Checkpoint frequency is a real, tunable trade-off, not a fire-and-forget setting. Checkpoint too rarely and recovery after a crash takes longer, because there's more WAL to replay from the last checkpoint forward. Checkpoint too often and you pay a continuous I/O tax flushing pages to disk more frequently than the workload strictly needs, competing with the foreground write traffic the WAL exists to make fast in the first place. Every production database exposes this as a tunable for exactly this reason — there's no universally correct interval, only the correct interval for a given recovery-time objective versus a given write-throughput budget.

How does WAL shipping become database replication?

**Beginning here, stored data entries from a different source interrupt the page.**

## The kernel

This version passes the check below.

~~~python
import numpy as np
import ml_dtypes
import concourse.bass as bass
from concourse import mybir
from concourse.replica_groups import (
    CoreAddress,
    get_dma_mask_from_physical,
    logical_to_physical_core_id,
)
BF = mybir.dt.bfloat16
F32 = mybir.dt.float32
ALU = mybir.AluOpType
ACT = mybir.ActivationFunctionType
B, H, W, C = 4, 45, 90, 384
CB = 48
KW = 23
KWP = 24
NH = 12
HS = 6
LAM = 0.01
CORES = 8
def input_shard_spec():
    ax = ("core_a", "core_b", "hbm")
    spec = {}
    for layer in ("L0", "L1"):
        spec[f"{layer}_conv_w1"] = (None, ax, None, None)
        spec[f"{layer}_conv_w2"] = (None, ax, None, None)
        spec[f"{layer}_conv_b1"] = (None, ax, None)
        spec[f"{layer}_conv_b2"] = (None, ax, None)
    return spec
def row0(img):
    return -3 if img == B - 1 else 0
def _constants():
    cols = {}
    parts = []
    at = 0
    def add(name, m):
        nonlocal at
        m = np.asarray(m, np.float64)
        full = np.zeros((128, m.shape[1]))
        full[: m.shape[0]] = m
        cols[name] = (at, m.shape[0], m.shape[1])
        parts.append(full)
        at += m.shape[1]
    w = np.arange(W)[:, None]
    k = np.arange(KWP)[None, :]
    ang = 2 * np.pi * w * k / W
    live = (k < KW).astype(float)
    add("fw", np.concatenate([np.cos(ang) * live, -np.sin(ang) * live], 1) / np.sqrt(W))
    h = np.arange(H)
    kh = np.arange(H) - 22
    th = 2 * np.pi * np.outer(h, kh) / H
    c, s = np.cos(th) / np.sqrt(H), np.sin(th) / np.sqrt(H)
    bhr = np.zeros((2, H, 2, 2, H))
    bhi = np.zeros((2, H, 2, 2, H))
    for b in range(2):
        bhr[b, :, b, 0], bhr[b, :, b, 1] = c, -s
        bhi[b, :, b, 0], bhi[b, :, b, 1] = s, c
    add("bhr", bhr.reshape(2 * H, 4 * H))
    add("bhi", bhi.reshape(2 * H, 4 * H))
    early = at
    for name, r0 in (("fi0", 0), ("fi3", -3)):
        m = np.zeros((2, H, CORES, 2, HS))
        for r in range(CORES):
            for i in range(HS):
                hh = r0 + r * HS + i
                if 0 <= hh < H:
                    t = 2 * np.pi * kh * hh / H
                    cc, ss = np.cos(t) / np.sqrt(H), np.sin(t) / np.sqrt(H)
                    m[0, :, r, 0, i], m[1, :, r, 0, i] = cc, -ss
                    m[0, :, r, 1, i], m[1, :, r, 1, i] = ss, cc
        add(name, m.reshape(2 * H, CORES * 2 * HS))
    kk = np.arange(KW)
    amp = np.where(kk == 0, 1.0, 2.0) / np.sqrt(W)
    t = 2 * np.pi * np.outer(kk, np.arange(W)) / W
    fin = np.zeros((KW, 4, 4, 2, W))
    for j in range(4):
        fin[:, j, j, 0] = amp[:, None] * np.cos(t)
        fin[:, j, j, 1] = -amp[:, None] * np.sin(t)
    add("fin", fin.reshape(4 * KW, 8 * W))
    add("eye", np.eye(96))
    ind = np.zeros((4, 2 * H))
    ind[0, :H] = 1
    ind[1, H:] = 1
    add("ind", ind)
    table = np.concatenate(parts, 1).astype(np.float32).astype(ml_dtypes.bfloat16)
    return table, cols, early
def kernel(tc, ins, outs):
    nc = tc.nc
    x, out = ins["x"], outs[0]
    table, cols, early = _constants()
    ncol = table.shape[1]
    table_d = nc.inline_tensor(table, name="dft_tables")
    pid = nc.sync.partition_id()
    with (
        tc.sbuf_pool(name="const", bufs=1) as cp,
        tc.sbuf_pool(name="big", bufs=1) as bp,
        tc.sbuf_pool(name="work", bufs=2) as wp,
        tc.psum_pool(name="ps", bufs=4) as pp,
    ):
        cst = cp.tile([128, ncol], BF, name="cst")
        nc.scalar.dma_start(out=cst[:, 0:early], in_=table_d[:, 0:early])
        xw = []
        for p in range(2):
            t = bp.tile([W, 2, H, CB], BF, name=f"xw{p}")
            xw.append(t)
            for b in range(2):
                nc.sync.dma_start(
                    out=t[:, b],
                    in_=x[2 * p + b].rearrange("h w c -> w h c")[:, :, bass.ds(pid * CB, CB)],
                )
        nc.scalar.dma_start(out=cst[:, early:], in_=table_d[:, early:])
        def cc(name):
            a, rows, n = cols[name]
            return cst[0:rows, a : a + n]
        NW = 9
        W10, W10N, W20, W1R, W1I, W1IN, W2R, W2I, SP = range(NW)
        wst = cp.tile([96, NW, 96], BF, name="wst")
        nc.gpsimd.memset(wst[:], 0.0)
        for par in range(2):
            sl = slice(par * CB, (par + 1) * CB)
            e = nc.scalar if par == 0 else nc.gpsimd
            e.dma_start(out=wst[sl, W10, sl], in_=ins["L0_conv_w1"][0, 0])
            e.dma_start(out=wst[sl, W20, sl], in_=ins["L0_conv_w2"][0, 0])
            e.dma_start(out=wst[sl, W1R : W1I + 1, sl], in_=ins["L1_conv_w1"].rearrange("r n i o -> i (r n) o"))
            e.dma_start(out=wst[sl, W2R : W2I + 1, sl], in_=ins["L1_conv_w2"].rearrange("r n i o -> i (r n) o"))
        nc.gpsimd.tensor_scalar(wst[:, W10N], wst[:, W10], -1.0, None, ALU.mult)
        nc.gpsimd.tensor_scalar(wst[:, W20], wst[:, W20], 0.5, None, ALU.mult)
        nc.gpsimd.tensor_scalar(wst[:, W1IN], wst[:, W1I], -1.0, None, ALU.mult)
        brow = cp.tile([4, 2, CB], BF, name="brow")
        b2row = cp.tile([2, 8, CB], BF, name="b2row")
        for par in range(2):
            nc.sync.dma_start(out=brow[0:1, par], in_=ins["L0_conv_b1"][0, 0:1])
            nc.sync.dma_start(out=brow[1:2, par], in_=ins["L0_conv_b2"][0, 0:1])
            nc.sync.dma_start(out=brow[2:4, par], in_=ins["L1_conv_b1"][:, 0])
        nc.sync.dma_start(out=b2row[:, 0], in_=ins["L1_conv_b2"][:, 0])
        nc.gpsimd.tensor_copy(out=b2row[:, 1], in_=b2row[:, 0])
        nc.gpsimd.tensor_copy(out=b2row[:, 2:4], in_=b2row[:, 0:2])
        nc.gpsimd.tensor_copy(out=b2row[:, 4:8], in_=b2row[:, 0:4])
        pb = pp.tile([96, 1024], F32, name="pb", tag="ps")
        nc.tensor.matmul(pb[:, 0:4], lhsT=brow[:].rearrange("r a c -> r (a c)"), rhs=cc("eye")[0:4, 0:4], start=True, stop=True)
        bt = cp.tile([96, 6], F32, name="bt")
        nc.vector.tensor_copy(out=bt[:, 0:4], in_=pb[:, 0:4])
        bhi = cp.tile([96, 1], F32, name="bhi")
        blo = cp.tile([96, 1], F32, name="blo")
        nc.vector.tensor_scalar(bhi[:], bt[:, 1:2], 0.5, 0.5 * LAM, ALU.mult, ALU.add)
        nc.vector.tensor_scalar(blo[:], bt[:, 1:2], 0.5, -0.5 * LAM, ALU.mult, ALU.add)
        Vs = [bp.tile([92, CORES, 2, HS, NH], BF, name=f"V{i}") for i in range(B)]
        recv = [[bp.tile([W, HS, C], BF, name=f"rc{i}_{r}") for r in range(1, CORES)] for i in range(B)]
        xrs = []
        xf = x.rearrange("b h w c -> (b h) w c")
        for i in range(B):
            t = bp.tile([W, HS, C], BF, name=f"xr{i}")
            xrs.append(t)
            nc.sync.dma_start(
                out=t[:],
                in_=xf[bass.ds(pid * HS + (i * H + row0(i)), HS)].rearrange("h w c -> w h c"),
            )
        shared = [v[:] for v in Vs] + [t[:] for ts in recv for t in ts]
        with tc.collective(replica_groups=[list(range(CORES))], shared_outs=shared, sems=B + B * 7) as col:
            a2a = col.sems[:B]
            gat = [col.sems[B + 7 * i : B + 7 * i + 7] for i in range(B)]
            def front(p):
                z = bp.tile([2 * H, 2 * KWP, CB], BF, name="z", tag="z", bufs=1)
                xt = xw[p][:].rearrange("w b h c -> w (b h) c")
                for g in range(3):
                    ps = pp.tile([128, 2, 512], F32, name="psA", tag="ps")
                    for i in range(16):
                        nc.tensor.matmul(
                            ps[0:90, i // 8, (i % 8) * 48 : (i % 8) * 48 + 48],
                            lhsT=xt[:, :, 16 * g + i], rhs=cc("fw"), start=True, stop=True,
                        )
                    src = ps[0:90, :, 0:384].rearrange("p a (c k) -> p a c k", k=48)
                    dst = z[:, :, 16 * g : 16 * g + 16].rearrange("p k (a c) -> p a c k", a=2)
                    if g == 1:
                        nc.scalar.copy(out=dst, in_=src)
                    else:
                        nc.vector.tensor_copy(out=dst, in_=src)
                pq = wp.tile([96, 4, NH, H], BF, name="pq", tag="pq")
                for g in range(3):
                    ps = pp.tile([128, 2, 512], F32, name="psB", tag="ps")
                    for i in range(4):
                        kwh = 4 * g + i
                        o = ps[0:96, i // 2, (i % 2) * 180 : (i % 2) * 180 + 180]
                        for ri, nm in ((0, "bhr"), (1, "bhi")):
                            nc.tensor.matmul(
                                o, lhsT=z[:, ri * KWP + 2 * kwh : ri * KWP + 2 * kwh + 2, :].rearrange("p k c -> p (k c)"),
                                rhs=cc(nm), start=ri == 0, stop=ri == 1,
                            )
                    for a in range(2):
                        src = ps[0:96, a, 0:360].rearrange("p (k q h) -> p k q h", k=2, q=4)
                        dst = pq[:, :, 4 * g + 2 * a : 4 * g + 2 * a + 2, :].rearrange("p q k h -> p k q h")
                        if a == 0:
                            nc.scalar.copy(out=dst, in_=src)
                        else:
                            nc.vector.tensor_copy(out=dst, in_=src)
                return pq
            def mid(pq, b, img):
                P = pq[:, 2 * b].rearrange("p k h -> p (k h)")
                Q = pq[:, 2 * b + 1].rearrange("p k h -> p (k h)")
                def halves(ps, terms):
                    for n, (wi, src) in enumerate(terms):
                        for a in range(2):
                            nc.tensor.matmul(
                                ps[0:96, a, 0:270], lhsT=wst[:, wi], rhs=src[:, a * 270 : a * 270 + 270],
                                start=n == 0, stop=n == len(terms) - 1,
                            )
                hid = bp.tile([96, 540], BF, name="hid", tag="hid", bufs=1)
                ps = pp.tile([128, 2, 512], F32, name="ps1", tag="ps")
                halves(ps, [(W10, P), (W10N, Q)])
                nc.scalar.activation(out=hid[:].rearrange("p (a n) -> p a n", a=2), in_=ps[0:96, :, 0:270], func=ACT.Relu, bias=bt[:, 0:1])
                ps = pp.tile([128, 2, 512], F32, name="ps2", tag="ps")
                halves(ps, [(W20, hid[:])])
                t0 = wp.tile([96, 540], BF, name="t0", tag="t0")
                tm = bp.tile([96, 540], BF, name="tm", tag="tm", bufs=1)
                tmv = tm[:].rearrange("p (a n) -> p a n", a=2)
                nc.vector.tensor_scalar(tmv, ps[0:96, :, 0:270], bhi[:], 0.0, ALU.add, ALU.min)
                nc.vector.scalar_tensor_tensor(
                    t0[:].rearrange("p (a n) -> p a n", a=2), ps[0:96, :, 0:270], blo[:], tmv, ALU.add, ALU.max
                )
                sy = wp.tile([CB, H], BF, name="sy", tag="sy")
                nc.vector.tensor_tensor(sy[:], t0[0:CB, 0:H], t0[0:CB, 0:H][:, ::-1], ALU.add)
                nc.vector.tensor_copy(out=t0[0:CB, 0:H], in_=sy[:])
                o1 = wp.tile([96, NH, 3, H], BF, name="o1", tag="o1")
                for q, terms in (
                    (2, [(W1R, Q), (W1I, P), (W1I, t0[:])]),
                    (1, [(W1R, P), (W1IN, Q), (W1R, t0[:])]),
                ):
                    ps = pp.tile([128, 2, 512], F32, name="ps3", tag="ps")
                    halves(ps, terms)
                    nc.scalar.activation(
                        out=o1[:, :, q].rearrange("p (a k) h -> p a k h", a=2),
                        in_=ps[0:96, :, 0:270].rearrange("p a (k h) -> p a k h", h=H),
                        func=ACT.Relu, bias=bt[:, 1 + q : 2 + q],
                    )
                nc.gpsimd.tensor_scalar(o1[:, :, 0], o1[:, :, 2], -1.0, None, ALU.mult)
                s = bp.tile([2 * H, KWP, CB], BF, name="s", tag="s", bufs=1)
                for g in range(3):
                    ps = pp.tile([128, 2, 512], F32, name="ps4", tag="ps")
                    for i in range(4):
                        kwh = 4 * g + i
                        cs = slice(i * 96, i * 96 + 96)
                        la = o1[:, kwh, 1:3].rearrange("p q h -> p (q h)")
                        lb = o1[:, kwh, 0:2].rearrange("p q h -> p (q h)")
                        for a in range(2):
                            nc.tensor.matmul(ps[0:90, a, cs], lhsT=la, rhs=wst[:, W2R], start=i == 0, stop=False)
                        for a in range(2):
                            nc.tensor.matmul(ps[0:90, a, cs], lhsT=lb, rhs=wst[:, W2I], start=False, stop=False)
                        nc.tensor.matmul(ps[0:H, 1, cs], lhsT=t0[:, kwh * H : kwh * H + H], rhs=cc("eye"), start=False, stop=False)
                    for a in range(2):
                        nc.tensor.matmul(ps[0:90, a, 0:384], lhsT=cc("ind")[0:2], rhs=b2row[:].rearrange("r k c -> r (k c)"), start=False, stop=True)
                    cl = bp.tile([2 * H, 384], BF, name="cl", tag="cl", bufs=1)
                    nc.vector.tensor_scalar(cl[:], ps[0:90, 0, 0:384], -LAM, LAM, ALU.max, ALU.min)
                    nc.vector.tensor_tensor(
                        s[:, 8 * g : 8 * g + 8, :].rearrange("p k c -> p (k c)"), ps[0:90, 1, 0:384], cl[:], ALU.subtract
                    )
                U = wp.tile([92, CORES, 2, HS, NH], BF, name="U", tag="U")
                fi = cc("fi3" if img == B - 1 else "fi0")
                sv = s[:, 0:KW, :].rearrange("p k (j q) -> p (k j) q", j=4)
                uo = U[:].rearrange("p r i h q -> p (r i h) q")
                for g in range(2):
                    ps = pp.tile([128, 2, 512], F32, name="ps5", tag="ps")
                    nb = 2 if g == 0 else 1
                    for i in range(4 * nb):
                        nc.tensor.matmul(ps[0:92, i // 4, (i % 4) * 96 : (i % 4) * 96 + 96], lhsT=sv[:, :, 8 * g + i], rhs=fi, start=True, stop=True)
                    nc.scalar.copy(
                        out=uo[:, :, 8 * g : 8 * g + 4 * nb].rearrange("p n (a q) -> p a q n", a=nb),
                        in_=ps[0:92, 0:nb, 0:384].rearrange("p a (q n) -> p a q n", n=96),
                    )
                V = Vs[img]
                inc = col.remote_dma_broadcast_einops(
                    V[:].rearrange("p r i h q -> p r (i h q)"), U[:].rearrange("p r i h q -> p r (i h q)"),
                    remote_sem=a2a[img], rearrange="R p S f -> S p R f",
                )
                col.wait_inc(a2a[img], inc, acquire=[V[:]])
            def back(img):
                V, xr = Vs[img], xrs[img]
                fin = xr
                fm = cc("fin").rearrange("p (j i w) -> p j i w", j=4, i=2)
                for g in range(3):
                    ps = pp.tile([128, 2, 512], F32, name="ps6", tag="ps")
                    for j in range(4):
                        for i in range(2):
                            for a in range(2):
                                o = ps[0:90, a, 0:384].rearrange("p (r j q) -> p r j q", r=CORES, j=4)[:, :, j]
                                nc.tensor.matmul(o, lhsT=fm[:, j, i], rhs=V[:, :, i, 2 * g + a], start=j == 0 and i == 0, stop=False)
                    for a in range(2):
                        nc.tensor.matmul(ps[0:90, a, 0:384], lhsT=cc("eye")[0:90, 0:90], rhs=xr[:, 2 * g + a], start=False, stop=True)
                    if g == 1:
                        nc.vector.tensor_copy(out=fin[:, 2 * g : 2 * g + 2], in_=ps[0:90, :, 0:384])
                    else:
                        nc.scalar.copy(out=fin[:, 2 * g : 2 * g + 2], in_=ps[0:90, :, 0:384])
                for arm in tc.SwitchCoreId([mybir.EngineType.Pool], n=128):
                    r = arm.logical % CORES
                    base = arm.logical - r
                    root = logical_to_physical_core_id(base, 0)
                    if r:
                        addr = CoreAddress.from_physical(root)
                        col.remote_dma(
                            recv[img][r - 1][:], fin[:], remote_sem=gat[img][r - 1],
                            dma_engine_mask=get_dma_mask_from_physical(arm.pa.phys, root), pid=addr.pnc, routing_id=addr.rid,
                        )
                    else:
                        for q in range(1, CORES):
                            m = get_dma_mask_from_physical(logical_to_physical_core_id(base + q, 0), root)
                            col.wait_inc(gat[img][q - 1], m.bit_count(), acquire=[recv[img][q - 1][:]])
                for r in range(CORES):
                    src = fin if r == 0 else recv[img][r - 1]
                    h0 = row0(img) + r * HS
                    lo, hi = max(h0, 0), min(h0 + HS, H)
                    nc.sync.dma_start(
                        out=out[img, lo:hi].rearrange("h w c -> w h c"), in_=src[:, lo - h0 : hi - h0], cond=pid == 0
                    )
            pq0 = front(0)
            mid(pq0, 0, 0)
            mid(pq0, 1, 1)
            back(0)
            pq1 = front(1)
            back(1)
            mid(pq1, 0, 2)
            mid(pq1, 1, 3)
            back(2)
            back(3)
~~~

Once you accept that the WAL fully and losslessly describes every change to the database, the mechanism for keeping a replica in sync falls out almost for free: ship the same log records to a second server and have it replay them. This is physical replication — WAL segments stream from primary to replica essentially unmodified, and the replica applies them at the same block level the primary did, producing a byte-for-byte identical copy with no independent decision-making about what the changes "mean." Logical replication goes a layer higher — the WAL (or an equivalent change stream) is decoded into a higher-level representation of the actual row-level changes (insert/update/delete plus the affected values), which is more flexible (it can replicate selectively, across different schema versions, or even into a different kind of system entirely) at the cost of more decoding overhead than simply replaying raw physical log records.

The most expensive WAL mistake I've seen isn't a checkpoint misconfiguration — it's an application acknowledging a write to its own caller before the WAL fsync it depended on actually completed. I've debugged a "the database lost data during a power event" incident that turned out to be an application-level cache that marked a write as done the moment it issued the database call, without waiting for the database's own commit acknowledgment — which meant the application had already told a downstream system the write was durable before the database's fsync had even started. The WAL did its job correctly. The bug was a layer above it, assuming durability that hadn't happened yet. Audit every "durable" claim in a system back to an actual fsync-backed acknowledgment, not an optimistic assumption sitting one layer above it.

What to carry away

The write-ahead log is one idea — append before you apply, so a crash is always recoverable by replaying the log — implemented under different names across nearly every durable system: Postgres's WAL, InnoDB's redo log, MongoDB's journal, Redis's AOF, and Kafka's partition log turning the same internal mechanism into its primary external interface. The expensive part was never the sequential append; it's the fsync that actually forces data to durable storage, which is why group commit — batching multiple transactions into one flush — is standard practice rather than an exotic optimization.

Checkpointing exists because the WAL can't grow forever, and checkpoint frequency is a genuine, tunable trade-off between recovery time and steady-state write throughput — there's no setting that's correct for every workload. And once you see the WAL as a complete, ordered record of every change, replication stops looking like a separate mechanism and starts looking like the obvious consequence: ship the log, replay the log, and you have a second copy — physically if you replay it raw, logically if you decode it first.